Naked Science Forum
Non Life Sciences => Chemistry => Topic started by: doubleU on 16/10/2009 22:44:26

if you put 5.00g of solid NaOH in 100ml of water at the temp of 25 C, what is the final temp of the system?you need the specific heat of NaOH? specific heat= ?
the solution will heat up.

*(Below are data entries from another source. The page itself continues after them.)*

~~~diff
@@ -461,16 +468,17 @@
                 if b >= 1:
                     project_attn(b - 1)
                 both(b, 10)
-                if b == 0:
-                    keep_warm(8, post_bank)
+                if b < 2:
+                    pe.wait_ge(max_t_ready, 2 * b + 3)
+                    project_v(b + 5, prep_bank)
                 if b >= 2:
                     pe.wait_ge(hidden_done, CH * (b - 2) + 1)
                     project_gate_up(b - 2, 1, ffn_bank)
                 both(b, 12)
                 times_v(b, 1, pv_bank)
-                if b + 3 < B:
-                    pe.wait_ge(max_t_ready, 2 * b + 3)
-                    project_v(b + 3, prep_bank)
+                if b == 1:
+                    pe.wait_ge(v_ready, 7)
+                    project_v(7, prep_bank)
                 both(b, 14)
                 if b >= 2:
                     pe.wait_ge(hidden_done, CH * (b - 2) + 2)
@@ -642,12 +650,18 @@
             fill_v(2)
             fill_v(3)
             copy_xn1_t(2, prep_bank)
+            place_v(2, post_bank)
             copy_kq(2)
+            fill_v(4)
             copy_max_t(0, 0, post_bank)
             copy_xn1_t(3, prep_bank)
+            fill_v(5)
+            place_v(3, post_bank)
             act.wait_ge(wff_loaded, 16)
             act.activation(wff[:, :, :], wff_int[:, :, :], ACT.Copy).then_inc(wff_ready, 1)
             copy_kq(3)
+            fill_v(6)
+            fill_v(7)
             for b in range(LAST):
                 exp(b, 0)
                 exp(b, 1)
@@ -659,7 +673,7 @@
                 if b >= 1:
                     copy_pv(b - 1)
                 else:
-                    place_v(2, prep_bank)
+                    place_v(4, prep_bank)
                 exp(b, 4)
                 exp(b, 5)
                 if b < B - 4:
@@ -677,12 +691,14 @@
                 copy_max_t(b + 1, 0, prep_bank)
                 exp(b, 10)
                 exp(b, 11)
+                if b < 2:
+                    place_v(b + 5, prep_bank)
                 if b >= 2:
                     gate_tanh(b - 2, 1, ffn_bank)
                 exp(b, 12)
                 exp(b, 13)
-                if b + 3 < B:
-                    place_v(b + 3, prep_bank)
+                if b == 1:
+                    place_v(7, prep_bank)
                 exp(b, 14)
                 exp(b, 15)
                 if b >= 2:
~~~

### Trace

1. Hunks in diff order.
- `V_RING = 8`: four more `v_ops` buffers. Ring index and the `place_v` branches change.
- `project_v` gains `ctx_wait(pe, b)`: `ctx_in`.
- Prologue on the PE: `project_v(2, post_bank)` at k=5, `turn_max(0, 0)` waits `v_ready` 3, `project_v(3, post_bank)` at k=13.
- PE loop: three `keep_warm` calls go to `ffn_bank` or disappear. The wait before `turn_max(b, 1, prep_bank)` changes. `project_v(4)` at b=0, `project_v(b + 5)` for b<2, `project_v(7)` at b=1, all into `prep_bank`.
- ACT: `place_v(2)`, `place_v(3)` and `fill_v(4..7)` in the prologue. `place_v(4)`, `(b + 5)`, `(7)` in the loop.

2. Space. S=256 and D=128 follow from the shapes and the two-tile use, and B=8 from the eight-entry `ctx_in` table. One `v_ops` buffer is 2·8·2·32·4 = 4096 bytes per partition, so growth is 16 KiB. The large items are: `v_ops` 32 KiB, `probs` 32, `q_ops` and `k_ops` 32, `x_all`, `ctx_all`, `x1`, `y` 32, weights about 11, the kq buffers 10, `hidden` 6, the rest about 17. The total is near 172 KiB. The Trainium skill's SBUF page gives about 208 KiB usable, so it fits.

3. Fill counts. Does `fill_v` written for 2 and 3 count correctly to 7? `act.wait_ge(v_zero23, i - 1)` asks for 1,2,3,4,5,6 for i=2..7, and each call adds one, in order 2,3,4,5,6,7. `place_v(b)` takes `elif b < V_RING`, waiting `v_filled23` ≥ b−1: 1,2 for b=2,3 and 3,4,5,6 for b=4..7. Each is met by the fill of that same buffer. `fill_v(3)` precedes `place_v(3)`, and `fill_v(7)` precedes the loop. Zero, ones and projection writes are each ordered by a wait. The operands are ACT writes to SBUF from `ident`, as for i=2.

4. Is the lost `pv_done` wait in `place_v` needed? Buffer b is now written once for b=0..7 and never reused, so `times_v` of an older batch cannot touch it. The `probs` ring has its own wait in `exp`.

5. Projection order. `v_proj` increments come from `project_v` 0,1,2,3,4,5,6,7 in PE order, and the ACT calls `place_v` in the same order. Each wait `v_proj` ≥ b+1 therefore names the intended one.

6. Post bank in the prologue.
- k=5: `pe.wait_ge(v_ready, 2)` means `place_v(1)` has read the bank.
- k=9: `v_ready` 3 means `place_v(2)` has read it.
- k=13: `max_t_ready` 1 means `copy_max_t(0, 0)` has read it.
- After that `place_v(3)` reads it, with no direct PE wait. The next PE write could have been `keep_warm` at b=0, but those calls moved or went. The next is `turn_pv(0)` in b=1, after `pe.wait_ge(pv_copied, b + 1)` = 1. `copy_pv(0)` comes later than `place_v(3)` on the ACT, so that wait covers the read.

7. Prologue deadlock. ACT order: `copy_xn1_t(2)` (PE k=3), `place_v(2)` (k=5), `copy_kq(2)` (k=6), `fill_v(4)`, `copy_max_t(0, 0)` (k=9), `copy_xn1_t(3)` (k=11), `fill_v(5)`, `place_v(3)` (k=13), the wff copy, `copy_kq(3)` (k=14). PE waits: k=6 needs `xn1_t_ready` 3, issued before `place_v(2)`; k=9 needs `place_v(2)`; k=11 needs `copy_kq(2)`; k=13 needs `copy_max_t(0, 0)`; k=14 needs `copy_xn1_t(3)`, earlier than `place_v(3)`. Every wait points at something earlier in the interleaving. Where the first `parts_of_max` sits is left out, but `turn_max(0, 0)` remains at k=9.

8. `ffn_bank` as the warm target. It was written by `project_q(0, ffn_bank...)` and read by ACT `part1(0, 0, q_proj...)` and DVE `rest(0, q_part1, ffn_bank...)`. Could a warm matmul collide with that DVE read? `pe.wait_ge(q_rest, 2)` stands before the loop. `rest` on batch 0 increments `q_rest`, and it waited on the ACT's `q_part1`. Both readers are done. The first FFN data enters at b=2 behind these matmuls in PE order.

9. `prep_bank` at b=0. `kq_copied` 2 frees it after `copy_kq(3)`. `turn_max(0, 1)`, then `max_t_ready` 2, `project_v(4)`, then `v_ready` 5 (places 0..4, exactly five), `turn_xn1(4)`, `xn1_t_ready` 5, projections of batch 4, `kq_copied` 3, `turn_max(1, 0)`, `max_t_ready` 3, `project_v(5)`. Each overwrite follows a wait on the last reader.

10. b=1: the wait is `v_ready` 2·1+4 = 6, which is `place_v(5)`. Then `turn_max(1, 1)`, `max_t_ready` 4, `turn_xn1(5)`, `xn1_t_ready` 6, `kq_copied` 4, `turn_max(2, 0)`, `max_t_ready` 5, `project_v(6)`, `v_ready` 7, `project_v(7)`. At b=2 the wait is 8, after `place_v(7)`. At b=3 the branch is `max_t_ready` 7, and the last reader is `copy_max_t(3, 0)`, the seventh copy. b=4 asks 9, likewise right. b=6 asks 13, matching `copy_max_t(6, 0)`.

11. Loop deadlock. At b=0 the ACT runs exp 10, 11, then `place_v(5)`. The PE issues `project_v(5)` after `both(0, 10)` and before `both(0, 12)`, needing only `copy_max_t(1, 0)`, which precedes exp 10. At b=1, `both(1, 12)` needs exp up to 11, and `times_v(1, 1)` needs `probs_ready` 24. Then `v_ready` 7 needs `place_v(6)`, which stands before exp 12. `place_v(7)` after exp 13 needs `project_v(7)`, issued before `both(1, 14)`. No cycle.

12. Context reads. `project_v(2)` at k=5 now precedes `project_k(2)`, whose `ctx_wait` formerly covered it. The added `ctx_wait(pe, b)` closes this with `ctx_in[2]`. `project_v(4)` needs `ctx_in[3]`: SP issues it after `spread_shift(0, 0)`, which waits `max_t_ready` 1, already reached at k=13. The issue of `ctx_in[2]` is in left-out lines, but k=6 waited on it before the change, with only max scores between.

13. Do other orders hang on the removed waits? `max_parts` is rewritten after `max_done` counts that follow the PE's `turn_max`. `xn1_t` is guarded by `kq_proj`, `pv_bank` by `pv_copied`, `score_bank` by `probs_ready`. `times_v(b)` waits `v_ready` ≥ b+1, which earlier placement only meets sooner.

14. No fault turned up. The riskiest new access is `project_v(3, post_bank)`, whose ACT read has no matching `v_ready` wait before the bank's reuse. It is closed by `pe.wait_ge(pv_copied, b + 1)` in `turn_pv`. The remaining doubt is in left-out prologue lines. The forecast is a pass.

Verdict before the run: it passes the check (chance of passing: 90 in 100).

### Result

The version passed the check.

Do we plug in 25 C for both ?
is the equation: msΔt NaOH = msΔT water??
[MOD EDIT  PLEASE ENSURE THAT YOUR THREADTITLES ARE PHRASED AS QUESTIONS, WHICH IS OUR FORUM POLICY. THANKS. CHRIS]

You need the "Heat of Solution" for NaOH to predict the final temperature ...
For a given solute, the heat of solution is the change in energy that occurs as one mole of the solute dissolves in water.
http://pulse.pharmacy.arizona.edu/resources/heatofsolution.pdf
["Specific heat" capacity (http://en.wikipedia.org/wiki/Specific_heat_capacity)is not the same as "heat of solution"].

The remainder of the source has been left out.